Fang Cheng Bao Bao 8

Large three-row off-road SUV · BYD's Fang Cheng Bao adventure sub-brand · DMO super-hybrid with Huawei ADS 3.0 — imported to order in the UAE (EVPlus, 2026).

Everything a UAE buyer asks about the Fang Cheng Bao Bao 8, in one place. Fang Cheng Bao (方程豹) is BYD's rugged off-road / adventure sub-brand, and the Bao 8 — also badged Leopard 8 — is its flagship large three-row SUV, launched in China in November 2024 (CarNewsChina, 2024). It is a plug-in-hybrid off-roader on the DMO 'super hybrid' platform with a 2.0T engine, twin motors and Huawei's Qiankun ADS 3.0 driver-assist (CnEVPost, 2024). There is no official Fang Cheng Bao dealer in the UAE, so a Bao 8 in Dubai today is a grey/parallel import — exactly the gap EVPlus fills by importing the car to order against China-market spec. It is not in our live stock, so we quote it imported-to-order, never as 现车. Every figure is source-cited.

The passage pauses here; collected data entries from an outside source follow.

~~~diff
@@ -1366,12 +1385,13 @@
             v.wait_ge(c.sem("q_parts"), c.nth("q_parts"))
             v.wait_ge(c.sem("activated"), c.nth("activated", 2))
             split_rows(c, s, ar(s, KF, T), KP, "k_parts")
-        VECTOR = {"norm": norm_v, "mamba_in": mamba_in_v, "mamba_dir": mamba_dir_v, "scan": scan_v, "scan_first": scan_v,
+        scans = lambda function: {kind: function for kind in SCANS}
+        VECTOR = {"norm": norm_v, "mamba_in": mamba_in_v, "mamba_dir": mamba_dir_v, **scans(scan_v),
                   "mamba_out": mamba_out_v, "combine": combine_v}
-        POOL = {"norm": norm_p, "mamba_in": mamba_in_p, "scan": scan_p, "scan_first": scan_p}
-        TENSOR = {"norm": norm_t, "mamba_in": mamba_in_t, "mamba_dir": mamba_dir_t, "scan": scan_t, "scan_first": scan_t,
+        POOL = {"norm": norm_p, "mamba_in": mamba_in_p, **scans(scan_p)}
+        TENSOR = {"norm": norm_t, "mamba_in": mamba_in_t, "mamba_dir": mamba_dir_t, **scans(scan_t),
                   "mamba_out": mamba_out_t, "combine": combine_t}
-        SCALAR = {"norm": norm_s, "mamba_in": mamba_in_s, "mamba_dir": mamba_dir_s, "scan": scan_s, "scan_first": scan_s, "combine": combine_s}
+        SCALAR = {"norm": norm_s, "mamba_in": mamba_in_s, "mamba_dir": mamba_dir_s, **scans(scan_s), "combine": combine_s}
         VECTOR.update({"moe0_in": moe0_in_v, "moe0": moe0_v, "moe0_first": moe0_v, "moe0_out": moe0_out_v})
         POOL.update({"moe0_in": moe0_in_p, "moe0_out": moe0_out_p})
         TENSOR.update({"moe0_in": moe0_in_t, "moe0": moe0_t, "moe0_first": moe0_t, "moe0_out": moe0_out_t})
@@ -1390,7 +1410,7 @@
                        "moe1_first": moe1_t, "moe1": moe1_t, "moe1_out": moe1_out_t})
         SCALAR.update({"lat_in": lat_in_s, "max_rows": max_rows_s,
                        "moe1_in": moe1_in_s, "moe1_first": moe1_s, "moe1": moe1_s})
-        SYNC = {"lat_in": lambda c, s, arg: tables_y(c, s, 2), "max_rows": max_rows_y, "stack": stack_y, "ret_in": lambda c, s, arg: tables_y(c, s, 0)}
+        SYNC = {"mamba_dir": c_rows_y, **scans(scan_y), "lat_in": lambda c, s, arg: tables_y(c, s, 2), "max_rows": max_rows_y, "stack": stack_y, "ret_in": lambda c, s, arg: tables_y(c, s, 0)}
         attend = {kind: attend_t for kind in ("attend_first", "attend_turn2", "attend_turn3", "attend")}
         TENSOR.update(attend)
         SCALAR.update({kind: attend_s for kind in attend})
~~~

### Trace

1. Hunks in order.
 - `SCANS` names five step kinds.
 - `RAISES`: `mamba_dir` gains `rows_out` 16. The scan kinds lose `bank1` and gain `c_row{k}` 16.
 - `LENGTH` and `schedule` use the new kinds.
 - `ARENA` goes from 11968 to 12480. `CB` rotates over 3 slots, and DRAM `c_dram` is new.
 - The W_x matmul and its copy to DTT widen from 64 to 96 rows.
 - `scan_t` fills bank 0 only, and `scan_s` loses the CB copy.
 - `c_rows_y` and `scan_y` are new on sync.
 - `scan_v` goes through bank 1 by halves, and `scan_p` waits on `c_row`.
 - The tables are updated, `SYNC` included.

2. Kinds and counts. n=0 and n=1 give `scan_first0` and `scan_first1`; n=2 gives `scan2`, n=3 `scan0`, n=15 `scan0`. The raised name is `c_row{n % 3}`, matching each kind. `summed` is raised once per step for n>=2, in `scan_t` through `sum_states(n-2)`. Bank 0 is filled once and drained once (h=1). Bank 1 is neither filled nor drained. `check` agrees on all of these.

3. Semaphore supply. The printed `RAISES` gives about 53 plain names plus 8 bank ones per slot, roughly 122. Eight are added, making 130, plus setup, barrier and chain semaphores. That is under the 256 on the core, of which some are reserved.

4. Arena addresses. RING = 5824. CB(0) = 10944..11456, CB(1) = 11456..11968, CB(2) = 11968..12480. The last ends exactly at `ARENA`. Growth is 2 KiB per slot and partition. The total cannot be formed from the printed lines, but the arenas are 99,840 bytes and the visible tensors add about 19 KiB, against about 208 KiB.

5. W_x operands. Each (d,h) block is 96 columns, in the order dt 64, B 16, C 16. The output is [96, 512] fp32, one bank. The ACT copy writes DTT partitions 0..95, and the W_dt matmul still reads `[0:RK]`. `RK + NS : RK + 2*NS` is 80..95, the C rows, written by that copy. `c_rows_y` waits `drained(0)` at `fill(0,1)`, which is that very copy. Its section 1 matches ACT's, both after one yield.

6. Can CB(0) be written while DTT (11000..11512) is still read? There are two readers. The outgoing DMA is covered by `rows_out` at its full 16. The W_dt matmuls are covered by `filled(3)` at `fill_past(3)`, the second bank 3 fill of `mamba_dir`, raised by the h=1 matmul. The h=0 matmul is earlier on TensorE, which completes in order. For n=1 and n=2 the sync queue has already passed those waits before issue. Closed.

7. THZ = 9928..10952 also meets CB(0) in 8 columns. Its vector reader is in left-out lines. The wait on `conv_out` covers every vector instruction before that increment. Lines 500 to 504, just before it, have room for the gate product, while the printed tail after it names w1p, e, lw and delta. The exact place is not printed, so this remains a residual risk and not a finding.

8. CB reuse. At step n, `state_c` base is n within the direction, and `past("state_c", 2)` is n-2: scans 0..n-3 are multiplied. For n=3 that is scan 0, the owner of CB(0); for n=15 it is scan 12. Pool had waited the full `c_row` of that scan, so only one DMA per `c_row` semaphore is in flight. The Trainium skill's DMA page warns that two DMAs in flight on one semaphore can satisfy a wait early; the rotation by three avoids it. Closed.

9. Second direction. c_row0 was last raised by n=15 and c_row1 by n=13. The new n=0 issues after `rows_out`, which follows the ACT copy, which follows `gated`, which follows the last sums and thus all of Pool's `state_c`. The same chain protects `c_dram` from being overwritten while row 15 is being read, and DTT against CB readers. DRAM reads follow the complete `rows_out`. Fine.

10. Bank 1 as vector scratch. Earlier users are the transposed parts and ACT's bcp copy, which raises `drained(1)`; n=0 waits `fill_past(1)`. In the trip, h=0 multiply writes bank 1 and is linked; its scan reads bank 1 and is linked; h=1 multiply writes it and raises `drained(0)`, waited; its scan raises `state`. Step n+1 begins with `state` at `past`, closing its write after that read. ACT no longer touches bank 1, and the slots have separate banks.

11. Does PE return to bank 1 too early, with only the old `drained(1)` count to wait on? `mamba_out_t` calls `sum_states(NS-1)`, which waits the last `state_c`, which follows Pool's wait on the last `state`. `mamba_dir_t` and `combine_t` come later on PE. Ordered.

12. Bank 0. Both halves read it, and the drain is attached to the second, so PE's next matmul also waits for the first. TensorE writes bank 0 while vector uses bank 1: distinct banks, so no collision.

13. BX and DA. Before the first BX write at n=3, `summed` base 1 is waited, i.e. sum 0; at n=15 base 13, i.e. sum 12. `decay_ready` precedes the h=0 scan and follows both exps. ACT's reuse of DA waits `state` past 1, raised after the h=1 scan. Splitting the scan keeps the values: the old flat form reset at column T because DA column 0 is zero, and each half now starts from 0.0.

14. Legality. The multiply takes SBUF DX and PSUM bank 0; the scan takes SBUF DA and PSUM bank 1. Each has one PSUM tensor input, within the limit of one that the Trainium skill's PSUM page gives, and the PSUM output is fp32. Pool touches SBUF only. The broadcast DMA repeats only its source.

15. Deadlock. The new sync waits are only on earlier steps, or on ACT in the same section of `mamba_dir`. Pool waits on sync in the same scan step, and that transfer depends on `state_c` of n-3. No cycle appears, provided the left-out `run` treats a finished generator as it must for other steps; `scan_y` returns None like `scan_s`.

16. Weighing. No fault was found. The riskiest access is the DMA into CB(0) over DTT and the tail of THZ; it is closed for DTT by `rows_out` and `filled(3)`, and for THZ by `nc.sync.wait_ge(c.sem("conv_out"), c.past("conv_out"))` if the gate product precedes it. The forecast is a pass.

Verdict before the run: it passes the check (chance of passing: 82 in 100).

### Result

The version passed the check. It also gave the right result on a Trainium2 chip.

Specs are transcribed from our brand catalogue; every figure carries an inline source and year.

Reliability & heat tolerance

The Bao 8 is a plug-in hybrid, so it carries a smaller 36.8 kWh BYD Blade pack — lithium iron phosphate / LFP (CarNewsChina, 2024). LFP is the more heat-tolerant chemistry: thermal runaway triggers near 270°C versus about 210°C for NMC (Battery Design, 2024) — an honest advantage in a 50°C market. The pack is liquid-cooled and sealed to at least IP67 against sand (Large Battery, 2025). Because it can also run on petrol, range anxiety in summer heat is far lower than on a pure EV (Recurrent, 2024).

Start with what the Bao 8 actually is: a plug-in hybrid (PHEV) off-roader, not a pure EV. It uses a 2.0T petrol engine alongside its electric motors, and carries a 36.8 kWh BYD Blade battery — BYD's cell-to-pack lithium-iron-phosphate design — for 100 km of WLTC electric-only range and a ~1,200 km CLTC combined range (CarNewsChina, 2024). That chemistry matters in the Gulf: LFP is the more heat-tolerant option. Its structure stays stable and does not shed oxygen, with thermal runaway near 270°C, while many NMC cells begin decomposing near 210°C (Battery Design, 2024). The Blade format also passes BYD's nail-penetration test without fire (BYD, 2024). On a heavy off-road SUV in 50°C, a heat-stable LFP pack is a meaningful reassurance.

Day-to-day, normal driving heat is handled by the cooling system, not the cells — the Bao 8's Blade pack is liquid-cooled, which matters more in the UAE than the enclosure itself (Recharged, 2025). And because the Bao 8 is a hybrid, the engine can keep you moving when the battery is low or hot, so the summer 'range loss' that worries pure-EV buyers is largely a non-issue here: the headline 1,200 km combined range leans on fuel, not just the 36.8 kWh pack (CarNewsChina, 2024). The DC fast-charge derate above about 45°C ambient (EV Engineering Online, 2025) still applies to the electric range, but it matters less when petrol is the backstop.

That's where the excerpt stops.